The Manufacture of Singletons Eye Ointment
 
The manufacture of the Singleton's Eye Ointment as been carried on down to the present day in the same old house just mentioned.
 
A.D. 1779 to 1816
 
Thomas Singleton, who died November 29th, 1779, left the recipe by Will to his son, William Singleton. In 1799, during Williams Singletons, proprietorship, he received a testimonial from the war office, 
signed by his royal highness the Duke of York, bearing testimony to the great value of singletons Eye Ointment which had been ordered for use in the British Army whilst in Egypt 1798 to 1800, 
during the campaign against Napoleon Bonaparte. 
Large numbers of British soldiers whose eyes had been injured by the hot desert sand of Egypt were perfectly cured by its use. 
William Singleton settled the right and recipe on his only child, his daughter Selina, on her marriage to Timothy Folgham.
Selina Folgham who died January 10th 1816, left the recipe by Will to her five children, share and share alike.
It was about the year 1804 that the porcelain pedestal pots were first made expressly for Singletons Eye Ointments.  

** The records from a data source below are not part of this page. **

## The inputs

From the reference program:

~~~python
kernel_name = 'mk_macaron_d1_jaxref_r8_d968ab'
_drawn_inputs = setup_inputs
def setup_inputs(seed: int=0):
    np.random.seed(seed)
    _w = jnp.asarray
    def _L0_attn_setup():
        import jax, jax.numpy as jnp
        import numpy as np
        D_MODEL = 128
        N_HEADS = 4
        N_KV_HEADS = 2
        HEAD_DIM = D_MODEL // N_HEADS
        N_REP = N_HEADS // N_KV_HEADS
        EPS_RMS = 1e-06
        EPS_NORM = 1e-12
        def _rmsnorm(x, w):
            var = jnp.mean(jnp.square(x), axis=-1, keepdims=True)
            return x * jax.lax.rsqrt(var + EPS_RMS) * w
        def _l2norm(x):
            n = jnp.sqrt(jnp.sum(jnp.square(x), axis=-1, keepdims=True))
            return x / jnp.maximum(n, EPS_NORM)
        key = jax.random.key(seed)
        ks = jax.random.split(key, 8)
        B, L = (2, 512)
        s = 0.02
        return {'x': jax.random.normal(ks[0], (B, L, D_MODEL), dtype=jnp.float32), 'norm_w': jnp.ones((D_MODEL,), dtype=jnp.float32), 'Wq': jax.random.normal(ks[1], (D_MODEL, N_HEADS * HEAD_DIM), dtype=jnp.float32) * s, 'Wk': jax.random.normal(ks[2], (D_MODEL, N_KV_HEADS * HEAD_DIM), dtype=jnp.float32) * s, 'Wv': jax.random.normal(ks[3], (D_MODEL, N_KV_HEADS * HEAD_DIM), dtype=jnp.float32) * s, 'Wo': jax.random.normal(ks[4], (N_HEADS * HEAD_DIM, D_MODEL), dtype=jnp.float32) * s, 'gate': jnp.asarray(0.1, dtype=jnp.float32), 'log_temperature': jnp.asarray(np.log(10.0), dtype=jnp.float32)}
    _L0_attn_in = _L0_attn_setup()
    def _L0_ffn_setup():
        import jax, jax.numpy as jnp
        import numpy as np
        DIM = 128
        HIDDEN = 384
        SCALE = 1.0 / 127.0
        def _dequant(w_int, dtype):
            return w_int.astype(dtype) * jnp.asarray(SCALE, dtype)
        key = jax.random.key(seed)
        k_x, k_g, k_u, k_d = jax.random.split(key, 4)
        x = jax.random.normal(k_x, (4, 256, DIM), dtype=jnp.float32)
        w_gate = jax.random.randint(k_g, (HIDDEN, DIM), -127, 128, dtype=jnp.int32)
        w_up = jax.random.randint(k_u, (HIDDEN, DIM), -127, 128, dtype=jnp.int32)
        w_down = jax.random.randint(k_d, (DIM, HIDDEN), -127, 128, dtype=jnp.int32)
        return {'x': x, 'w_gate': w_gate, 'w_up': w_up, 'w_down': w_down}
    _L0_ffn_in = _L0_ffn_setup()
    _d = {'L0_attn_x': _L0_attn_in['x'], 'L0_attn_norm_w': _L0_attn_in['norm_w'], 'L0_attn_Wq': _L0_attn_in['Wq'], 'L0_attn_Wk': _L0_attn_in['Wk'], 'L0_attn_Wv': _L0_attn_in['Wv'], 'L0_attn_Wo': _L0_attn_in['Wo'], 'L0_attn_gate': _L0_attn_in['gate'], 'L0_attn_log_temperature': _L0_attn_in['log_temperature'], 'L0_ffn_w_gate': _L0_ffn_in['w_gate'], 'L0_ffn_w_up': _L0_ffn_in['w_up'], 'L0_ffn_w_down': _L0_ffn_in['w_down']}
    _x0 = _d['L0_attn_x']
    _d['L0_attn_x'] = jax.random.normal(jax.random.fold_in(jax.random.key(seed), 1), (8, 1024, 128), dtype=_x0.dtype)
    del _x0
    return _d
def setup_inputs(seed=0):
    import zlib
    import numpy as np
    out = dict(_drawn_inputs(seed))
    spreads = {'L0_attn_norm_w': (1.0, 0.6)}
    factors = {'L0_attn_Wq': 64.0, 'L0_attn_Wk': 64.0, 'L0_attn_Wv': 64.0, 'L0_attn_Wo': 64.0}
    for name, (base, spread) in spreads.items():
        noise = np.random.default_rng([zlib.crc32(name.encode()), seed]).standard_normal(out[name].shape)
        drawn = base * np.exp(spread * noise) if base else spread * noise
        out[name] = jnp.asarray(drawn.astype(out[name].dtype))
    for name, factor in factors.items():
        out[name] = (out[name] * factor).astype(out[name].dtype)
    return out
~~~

One of these pots was subsequently acquired by Sir E.W.Franks, K.C.B., for the Franks collection in the British museum.
 
A.D. 1816 to  1825
 
As the eldest child of this union, William Singleton Folgham, died, the recipe vested in the next eldest, viz. Selina, by virtue of an award by Robert Bowyer, Esq. (ordered by Lord Eldon), 
which was made an order in Chancery. William Singleton Folgham died July 26th, 1826 (vide the Singleton family tomb).
 
A.D. 1825 to 1874
 
In 1825, Selina Folgham, the holder of the recipe for Singletons Eye Ointment, married Mr Stephen Green. Her one fifth share thereof being the subject of her marriage settlement.

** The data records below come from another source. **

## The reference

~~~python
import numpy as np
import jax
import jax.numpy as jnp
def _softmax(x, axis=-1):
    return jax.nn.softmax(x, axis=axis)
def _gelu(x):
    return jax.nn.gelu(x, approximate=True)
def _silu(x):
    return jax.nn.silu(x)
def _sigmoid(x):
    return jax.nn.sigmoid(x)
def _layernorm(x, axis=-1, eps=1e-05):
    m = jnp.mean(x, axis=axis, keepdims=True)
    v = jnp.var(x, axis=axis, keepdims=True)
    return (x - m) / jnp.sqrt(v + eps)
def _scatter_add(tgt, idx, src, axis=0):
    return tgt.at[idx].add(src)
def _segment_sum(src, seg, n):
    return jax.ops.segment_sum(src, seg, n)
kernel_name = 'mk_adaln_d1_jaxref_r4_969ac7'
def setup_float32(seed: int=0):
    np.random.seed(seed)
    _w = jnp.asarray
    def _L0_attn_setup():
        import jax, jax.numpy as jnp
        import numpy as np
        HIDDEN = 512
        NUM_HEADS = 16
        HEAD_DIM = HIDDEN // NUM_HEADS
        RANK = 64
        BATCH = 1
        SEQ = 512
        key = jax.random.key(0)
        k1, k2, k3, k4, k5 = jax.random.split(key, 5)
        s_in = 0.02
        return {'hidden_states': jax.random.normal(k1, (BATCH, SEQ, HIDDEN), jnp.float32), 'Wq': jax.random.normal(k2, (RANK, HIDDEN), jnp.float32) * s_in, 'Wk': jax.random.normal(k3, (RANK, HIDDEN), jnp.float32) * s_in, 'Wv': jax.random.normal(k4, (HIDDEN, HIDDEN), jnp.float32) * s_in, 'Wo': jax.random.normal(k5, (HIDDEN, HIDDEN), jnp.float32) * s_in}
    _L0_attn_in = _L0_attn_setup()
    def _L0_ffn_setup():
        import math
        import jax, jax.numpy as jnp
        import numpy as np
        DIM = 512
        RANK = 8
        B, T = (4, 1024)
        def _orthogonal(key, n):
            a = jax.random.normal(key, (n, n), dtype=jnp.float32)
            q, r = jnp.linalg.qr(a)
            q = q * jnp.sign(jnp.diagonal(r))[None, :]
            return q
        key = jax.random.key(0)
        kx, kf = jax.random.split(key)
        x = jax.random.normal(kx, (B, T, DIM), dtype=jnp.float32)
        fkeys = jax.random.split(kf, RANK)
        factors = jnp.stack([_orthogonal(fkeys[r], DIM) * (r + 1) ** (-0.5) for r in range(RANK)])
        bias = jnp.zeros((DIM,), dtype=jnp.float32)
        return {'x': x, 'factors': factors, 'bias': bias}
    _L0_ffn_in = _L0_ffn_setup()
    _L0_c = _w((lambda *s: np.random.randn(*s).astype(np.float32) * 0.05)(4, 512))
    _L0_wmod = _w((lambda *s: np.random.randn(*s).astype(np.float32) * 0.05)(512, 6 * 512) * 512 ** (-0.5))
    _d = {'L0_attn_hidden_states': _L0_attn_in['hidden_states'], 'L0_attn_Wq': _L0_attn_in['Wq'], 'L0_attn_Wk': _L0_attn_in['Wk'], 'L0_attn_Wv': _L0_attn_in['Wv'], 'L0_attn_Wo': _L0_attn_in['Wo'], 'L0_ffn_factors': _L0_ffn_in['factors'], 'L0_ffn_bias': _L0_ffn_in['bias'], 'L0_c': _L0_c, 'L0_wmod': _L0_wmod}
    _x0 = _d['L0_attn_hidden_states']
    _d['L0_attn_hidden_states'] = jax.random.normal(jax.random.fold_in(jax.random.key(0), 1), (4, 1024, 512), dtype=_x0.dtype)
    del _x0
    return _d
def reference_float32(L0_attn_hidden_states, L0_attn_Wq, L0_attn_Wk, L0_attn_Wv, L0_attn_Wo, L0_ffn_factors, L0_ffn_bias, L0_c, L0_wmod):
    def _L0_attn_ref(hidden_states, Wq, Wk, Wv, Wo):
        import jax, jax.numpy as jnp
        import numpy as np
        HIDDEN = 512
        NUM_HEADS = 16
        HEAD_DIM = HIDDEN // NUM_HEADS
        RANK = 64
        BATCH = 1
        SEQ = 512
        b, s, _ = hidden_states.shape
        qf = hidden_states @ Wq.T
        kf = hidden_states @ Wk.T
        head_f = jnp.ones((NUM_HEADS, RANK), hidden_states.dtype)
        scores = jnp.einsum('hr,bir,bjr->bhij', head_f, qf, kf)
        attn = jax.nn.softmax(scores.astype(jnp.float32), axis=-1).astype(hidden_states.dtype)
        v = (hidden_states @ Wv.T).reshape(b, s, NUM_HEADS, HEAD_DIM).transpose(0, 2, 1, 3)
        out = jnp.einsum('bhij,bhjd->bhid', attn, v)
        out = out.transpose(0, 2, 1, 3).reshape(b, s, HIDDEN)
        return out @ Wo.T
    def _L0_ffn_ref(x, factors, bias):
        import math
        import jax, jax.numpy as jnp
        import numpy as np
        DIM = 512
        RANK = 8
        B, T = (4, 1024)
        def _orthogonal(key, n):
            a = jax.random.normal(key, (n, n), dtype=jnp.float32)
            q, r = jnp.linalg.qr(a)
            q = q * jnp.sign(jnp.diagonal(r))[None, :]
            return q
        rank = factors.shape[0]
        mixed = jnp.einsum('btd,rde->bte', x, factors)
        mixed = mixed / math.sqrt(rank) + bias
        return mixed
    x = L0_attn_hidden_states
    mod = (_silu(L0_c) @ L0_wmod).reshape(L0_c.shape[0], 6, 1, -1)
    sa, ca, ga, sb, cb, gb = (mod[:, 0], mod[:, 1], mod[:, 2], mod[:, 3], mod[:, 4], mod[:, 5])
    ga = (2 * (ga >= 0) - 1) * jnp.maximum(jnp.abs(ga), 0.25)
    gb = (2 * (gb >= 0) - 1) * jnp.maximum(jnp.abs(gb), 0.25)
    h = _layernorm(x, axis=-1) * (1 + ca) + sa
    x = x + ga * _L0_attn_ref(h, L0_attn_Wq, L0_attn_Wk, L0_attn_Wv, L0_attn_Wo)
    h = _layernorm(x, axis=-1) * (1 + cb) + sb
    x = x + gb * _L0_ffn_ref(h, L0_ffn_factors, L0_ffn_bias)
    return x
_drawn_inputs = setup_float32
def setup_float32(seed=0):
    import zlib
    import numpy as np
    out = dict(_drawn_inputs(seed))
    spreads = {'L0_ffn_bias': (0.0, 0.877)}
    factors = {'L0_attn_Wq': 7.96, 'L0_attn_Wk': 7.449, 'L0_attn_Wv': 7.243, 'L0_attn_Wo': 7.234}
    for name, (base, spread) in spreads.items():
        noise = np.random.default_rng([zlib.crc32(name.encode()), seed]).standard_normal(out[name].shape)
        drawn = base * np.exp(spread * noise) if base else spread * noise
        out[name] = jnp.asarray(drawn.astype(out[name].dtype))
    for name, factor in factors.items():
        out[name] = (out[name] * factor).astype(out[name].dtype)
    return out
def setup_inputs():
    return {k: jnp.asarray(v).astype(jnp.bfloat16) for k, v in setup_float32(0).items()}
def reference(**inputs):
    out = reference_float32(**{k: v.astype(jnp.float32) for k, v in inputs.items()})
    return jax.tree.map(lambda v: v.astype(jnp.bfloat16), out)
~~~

She was the great grand daughter of Thomas Singleton, and at her death, March 13th, 1831, the one fifth share became the property of Mr Stephen Green.
For a large consideration she purchased the rights of the next two children, the fourth and fifth being wards in Chancery under a commission of lunacy. 
An annuity for each one of them was arranged, and these annuities were paid until their death in the year 1879.
From the year 1848, Mr Stephen Green became the sole and entire proprietor of the recipe and emoluments thereof.
 
A.D. 1874 to present time     ( circa 1930)
 
Mr Stephen Green died aged 77 in 1874 and after remaining a short time in the hands of his niece, the recipe passed in 1877 by Mr Stephen Green's will, to his grand-nephew and namesake Mr Stephen Green, 
now deceased. His. personal representatives now hold the recipe and continue the manufacture of the old remedy.
 

Further detailed information regarding these eye pedestals can be obtained from the Historical Guide to Delftware and Victorian Ointment Pots book produced by Messrs. Houghton & Priestley, pages 126 to 128.